Es musste einen Zugang zu der Bibliothek des Bundes geben. Einen Zugang, den sie niemals finden würde. Sofia hatte recht gehabt. Versuchen musste sie es allerdings. Auf Zehenspitzen lief Lucy zum Altar. Die Angst, dass Orion plötzlich vor ihr aufragte, versuchte sie zu verdrängen. Trotzdem zitterten ihre Hände, als sie nach einer der Kerzen griff. Leise huschte sie von Ecke zu Ecke. Aufmerksam musterte sie jeden Stein in der Wand und im Boden, doch nichts ließ auf einen Eingang schließen.

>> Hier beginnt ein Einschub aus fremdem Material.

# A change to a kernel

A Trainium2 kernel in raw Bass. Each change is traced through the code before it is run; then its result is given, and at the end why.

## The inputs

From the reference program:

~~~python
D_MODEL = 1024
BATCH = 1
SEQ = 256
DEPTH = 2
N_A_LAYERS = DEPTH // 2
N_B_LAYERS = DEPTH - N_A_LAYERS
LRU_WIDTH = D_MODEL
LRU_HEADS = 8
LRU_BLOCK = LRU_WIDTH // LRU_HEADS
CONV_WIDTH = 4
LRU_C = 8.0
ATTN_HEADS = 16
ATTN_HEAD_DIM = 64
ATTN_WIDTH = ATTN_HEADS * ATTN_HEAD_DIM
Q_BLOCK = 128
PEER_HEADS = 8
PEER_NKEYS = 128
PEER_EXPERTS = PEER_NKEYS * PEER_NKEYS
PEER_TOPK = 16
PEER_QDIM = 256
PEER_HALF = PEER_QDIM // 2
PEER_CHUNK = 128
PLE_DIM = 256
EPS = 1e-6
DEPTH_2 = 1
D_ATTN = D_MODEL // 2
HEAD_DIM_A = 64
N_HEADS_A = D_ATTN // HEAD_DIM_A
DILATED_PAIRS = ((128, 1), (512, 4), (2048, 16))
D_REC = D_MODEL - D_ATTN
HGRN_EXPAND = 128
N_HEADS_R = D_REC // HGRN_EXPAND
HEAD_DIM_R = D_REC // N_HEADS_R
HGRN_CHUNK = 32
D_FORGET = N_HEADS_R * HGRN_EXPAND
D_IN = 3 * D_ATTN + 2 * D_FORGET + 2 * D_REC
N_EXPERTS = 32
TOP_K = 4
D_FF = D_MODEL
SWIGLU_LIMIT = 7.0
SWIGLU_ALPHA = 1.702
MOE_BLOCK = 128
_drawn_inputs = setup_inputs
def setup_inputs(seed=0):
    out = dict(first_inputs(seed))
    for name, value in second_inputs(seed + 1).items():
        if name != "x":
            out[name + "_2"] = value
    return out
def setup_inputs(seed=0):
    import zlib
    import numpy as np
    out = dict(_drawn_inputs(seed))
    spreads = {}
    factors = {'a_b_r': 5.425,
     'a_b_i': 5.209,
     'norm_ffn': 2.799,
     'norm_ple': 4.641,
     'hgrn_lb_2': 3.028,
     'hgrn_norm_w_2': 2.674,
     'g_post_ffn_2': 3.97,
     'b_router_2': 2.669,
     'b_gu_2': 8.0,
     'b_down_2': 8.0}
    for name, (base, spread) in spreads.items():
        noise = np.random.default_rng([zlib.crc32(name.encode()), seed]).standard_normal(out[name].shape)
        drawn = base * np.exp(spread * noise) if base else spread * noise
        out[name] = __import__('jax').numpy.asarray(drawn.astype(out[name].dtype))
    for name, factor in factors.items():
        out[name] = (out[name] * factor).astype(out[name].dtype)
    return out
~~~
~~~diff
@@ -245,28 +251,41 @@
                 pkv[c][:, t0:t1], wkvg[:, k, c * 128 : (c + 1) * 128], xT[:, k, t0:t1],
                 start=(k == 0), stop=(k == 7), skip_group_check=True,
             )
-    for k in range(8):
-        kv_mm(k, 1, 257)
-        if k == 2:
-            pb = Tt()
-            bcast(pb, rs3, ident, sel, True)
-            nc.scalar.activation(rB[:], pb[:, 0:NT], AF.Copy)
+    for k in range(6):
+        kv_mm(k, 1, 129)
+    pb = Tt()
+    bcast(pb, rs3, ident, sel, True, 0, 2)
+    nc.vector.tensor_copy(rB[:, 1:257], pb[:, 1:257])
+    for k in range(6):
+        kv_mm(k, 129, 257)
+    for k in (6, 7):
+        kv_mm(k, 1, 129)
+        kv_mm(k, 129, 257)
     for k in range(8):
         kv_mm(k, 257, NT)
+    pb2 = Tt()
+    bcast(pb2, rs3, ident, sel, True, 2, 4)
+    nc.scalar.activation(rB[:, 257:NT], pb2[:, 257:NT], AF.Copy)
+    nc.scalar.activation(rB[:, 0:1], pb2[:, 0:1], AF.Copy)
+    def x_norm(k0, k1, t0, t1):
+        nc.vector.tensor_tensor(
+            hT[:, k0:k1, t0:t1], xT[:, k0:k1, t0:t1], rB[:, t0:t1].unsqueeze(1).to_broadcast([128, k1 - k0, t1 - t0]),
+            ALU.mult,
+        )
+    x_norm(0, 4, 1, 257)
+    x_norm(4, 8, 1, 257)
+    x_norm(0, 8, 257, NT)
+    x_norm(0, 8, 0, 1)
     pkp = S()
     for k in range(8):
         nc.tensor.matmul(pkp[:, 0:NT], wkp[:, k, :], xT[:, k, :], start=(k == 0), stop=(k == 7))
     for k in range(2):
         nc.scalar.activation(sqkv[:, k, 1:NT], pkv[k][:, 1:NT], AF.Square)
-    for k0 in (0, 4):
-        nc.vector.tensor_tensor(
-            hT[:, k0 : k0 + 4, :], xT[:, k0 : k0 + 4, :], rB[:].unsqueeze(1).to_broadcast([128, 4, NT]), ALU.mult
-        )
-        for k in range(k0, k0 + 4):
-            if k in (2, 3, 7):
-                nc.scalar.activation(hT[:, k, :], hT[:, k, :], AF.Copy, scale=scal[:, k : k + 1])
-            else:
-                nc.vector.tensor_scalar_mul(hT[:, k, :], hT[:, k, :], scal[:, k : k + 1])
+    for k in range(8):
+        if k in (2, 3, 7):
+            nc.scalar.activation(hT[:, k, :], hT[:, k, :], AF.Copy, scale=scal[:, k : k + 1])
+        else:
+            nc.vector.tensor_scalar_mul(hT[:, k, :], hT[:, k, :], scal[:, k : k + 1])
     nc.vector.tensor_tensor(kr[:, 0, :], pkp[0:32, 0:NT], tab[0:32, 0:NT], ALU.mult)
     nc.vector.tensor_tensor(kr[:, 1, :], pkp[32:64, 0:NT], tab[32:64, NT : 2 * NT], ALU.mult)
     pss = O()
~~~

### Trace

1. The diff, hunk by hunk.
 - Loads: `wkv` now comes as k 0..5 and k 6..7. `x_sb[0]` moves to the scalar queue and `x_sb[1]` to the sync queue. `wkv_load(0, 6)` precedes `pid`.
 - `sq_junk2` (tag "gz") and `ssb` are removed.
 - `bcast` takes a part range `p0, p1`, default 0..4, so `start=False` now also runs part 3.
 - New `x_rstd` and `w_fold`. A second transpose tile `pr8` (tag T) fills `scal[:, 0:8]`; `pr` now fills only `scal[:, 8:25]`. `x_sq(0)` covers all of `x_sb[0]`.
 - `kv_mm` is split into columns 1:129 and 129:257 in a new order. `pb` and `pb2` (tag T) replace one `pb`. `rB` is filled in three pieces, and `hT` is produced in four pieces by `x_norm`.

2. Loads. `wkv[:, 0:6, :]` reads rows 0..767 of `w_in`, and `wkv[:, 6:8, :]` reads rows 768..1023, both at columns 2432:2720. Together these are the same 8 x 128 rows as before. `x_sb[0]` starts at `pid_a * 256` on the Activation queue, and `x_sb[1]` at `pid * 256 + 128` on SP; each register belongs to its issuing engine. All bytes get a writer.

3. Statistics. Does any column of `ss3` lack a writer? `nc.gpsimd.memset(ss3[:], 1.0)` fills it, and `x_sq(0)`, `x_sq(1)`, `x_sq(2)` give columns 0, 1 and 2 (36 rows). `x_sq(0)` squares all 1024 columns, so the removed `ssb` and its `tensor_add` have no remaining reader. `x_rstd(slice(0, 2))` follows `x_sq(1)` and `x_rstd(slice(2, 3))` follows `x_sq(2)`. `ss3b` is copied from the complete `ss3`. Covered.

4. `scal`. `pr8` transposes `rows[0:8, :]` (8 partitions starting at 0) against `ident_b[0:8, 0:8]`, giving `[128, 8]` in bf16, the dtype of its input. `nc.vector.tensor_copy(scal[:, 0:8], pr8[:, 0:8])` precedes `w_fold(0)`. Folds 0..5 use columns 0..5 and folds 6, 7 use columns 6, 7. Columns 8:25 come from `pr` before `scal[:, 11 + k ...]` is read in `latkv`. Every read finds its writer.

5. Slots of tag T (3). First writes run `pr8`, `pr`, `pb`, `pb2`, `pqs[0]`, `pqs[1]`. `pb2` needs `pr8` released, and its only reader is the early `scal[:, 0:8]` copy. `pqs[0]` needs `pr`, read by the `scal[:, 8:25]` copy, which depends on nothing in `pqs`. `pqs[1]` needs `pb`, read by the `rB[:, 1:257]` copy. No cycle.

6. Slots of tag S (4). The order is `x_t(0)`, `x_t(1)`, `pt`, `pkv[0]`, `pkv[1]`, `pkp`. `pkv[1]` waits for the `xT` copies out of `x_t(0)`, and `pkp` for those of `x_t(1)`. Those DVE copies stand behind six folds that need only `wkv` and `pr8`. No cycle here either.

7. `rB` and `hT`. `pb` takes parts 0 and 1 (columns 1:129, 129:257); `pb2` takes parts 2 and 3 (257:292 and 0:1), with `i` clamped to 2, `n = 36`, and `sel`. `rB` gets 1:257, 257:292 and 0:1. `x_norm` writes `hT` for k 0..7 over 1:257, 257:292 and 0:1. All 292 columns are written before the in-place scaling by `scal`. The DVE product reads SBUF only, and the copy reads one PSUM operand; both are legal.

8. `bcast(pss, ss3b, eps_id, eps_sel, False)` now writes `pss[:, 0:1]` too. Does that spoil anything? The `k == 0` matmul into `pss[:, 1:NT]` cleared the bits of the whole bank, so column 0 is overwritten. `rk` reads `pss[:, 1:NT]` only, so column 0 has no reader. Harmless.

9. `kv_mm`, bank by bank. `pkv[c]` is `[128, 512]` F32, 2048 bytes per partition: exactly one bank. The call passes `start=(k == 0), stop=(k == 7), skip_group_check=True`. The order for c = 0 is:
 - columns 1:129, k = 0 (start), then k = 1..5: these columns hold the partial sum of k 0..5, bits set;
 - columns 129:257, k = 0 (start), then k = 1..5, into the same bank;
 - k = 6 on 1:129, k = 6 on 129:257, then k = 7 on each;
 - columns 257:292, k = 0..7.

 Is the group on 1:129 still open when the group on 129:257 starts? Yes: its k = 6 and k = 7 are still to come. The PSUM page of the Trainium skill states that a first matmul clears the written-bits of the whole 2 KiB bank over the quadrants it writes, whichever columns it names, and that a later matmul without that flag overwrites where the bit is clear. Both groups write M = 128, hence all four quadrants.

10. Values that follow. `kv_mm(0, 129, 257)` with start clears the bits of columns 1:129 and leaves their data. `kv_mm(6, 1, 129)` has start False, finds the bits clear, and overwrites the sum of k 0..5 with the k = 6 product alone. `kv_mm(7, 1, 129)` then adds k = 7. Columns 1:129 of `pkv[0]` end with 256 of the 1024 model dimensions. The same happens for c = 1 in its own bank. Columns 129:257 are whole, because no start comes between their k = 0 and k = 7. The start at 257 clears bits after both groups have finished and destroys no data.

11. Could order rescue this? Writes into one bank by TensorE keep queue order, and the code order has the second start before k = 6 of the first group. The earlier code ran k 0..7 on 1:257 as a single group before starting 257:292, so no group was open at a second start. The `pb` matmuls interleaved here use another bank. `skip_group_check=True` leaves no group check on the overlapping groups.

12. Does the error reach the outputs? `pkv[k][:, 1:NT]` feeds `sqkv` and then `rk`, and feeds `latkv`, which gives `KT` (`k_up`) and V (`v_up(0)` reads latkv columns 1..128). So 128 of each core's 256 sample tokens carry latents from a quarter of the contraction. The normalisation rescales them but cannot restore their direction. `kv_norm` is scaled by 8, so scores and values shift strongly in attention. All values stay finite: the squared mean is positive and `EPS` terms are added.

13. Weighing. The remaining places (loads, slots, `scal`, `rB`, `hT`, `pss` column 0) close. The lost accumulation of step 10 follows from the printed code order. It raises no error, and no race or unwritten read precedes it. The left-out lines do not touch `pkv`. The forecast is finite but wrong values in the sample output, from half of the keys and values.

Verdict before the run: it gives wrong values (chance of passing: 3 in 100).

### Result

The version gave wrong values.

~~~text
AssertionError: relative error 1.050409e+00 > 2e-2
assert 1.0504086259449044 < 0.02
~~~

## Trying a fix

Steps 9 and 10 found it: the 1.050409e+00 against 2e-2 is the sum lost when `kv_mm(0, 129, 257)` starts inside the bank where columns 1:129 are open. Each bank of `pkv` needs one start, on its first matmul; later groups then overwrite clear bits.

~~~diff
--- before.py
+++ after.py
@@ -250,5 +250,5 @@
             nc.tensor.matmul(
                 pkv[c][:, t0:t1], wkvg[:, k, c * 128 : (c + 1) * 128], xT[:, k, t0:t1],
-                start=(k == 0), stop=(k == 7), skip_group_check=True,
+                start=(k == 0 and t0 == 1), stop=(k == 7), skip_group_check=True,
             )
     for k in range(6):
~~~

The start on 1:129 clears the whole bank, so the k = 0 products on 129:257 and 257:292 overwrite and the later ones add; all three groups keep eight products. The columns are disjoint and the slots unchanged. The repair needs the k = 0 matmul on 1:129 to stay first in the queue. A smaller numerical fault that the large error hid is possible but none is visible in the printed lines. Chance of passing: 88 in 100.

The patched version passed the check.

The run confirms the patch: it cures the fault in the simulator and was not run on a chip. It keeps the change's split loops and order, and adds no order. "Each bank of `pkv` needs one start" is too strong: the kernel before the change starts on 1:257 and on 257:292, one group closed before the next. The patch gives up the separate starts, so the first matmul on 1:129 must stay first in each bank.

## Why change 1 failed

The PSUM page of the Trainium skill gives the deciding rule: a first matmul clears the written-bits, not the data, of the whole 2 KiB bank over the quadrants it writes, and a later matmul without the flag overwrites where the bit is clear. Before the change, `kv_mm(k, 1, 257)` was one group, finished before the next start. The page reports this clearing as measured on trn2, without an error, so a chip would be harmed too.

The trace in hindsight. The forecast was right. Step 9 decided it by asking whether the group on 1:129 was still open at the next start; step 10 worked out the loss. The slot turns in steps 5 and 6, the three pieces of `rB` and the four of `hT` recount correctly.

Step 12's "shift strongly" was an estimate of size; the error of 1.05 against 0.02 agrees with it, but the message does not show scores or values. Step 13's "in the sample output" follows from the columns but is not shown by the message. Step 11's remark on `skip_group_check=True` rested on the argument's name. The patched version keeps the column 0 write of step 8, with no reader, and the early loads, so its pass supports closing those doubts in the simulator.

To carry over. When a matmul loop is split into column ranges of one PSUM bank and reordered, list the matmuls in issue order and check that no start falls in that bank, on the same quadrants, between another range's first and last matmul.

Lucy lief zurück zum Altar, der bis auf ein Kreuz, das hinter ihm an der Wand hing, seltsam schmucklos war. Langsam umrundete sie ihn. Dahinter kam eine Treppe zum Vorschein. Sie beugte sich über das Geländer und starrte in einen finsteren Abgrund. Das musste die Krypta sein, von der Sofia gesprochen hatte. Ob Orion dort unten im Dunkeln stand? Sie griff nach einer der Kerzen, die unbenutzt neben dem Alter lagen, und ließ sie fallen. Viel Krach machte sie nicht auf der Treppe, aber immerhin reichte das Geräusch aus, um einen etwaigen Bewacher hervorzulocken. Es sei denn, Orion wartete seelenruhig darauf, dass sie ihm in die Arme lief. Lucy zögerte. Sollte sie es wagen, hinunterzugehen? Alles in ihr schrie nein. Das würde nicht gut gehen, aber was war die Alternative? Lauf weg, flüsterte ihre innere Stimme.